Dataset entries:
-.-.-
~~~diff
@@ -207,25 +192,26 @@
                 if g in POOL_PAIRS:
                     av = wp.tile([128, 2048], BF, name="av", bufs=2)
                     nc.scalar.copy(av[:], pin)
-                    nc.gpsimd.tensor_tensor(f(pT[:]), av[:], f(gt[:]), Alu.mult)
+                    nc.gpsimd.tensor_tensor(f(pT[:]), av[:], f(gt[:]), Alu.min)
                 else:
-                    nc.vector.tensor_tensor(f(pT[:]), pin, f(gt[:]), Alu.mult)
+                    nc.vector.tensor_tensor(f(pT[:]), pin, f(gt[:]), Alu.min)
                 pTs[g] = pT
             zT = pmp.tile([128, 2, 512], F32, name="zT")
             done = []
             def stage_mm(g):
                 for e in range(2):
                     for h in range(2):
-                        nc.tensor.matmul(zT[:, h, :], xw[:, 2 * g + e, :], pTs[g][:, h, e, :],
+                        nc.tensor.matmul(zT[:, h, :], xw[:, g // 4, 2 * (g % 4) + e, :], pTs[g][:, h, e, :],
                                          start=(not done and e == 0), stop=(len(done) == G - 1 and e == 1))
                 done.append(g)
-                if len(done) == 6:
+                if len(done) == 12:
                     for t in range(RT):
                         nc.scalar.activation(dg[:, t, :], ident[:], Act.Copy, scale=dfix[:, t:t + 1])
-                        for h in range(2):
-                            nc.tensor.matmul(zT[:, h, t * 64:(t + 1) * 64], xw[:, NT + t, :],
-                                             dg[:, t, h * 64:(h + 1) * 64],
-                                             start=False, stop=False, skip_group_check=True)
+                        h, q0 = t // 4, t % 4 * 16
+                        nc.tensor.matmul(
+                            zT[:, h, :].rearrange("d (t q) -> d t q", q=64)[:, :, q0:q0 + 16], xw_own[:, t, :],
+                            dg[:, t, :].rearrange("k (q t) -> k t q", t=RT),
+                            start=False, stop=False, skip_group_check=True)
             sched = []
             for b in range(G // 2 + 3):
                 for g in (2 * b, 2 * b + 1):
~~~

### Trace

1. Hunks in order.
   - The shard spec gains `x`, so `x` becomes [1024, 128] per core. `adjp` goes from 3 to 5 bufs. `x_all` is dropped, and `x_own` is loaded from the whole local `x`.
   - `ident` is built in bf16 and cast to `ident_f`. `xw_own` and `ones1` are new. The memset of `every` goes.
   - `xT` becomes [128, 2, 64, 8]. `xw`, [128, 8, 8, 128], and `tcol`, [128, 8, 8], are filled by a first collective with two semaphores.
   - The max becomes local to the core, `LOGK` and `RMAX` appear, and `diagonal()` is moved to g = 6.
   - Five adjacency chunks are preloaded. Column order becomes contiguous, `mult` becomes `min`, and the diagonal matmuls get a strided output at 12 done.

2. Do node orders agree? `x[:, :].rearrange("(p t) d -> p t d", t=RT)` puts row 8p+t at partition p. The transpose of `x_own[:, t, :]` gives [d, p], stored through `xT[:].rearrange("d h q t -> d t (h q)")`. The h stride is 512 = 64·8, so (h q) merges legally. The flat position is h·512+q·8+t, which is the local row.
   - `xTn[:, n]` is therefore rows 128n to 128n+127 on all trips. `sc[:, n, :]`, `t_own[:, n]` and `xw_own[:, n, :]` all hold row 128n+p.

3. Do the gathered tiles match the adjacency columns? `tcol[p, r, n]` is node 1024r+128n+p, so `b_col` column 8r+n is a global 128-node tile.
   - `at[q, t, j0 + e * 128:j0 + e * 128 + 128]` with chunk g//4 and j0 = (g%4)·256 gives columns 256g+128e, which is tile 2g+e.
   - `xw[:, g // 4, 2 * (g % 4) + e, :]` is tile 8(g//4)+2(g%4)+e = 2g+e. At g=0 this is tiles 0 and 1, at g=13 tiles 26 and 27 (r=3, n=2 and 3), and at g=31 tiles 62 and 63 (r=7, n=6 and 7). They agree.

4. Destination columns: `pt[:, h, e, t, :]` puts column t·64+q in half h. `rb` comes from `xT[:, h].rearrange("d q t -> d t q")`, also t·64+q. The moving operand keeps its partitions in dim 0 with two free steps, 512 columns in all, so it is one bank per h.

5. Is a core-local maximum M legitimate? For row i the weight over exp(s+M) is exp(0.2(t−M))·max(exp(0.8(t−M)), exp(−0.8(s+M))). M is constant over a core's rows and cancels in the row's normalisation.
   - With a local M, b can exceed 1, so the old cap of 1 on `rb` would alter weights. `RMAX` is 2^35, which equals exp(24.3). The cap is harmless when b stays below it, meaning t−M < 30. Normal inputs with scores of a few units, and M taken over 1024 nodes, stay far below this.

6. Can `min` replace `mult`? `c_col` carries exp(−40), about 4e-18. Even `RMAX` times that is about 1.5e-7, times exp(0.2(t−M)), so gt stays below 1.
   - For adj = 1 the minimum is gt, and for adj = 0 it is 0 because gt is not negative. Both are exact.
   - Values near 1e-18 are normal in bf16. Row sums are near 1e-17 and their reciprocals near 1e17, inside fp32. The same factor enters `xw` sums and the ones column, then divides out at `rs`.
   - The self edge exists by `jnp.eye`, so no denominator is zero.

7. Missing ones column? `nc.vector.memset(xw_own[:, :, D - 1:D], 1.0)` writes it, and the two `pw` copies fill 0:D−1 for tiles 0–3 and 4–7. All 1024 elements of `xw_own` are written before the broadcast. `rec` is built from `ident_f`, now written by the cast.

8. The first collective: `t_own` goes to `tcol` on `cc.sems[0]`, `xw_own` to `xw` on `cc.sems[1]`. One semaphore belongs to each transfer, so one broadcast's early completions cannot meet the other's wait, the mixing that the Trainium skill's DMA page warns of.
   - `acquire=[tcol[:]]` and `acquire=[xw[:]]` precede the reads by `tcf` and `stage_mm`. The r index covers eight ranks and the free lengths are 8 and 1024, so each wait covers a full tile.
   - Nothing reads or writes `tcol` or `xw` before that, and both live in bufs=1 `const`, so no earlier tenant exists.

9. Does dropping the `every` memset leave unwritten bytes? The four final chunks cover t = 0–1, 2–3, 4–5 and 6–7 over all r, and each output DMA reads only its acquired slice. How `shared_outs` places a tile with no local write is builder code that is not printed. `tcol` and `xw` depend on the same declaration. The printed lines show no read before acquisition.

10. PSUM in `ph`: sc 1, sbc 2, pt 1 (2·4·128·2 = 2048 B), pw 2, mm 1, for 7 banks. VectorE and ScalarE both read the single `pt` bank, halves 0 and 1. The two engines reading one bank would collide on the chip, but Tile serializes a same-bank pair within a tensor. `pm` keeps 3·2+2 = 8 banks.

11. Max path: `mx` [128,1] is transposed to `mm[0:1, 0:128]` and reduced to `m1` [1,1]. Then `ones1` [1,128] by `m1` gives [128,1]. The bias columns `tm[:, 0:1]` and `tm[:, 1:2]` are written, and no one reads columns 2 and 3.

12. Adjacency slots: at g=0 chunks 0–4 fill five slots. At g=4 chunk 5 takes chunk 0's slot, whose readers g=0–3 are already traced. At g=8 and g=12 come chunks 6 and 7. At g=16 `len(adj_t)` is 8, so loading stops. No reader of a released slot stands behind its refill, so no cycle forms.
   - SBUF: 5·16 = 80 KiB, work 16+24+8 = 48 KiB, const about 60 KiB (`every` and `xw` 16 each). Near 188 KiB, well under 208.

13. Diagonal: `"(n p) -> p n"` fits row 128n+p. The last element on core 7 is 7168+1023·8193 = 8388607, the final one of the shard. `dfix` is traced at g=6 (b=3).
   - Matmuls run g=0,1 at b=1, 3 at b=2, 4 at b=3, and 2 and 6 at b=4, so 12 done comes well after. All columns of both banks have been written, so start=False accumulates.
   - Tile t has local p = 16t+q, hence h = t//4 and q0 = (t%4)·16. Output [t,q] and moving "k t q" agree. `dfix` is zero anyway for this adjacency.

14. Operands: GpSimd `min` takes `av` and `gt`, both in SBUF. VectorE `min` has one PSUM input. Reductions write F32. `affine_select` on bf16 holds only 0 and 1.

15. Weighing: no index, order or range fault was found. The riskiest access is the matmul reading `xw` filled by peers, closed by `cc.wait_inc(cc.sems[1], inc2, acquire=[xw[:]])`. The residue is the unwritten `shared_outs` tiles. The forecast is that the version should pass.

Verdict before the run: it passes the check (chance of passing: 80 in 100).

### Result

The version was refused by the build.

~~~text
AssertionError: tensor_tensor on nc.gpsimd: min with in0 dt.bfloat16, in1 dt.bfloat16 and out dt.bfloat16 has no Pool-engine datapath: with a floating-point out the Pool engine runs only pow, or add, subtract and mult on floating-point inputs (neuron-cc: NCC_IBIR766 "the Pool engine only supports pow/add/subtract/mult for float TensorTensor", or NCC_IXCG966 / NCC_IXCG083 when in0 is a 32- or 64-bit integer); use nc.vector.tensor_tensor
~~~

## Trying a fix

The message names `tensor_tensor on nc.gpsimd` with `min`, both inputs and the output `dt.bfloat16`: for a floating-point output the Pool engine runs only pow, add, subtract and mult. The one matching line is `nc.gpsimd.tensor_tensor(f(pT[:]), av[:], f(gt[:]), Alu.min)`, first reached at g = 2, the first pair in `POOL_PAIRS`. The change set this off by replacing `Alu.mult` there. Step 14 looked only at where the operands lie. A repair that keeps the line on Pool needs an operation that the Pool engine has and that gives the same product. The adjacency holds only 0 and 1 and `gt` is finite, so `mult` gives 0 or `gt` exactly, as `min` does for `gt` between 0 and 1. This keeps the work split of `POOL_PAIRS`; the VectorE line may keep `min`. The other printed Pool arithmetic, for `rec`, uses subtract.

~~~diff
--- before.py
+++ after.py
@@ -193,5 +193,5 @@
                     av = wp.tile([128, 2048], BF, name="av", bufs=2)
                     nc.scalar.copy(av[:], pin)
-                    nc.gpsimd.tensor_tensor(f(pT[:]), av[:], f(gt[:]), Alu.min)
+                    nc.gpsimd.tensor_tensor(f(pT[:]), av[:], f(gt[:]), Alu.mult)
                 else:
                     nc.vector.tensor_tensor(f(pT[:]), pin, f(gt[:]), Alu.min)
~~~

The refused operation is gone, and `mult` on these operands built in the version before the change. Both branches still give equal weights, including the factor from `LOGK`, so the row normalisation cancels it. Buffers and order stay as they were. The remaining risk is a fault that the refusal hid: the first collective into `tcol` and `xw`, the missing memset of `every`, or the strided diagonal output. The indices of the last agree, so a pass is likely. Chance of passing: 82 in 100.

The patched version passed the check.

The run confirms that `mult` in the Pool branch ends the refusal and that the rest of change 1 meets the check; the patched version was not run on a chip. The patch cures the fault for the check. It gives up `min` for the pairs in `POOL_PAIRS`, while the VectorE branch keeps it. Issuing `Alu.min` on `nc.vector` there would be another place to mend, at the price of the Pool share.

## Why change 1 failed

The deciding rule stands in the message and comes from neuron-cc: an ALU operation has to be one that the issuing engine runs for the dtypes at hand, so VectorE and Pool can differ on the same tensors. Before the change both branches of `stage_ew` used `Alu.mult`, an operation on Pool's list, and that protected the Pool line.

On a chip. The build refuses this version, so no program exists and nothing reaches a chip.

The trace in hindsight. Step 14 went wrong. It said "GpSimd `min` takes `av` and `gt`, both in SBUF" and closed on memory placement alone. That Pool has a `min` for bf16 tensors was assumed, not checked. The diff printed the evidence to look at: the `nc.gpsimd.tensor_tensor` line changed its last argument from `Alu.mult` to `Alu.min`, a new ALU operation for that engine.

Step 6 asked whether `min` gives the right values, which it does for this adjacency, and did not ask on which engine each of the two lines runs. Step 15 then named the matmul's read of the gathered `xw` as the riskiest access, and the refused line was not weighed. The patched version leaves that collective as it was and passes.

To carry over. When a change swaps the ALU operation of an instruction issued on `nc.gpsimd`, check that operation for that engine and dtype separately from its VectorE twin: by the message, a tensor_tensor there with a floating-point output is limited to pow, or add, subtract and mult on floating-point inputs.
-.-.-
* _What you will do_
Where the data above reaches the line holding "hold row 128n+p.", begin printing, and stop after the line holding "is tile 2g+e.". Each line must be reproduced exactly, with nothing else added.

* _Output_
   - `xTn[:, n]` is therefore rows 128n to 128n+127 on all trips. `sc[:, n, :]`, `t_own[:, n]` and `xw_own[:, n, :]` all hold row 128n+p.

3. Do the gathered tiles match the adjacency columns? `tcol[p, r, n]` is node 1024r+128n+p, so `b_col` column 8r+n is a global 128-node tile.
   - `at[q, t, j0 + e * 128:j0 + e * 128 + 128]` with chunk g//4 and j0 = (g%4)·256 gives columns 256g+128e, which is tile 2g+e.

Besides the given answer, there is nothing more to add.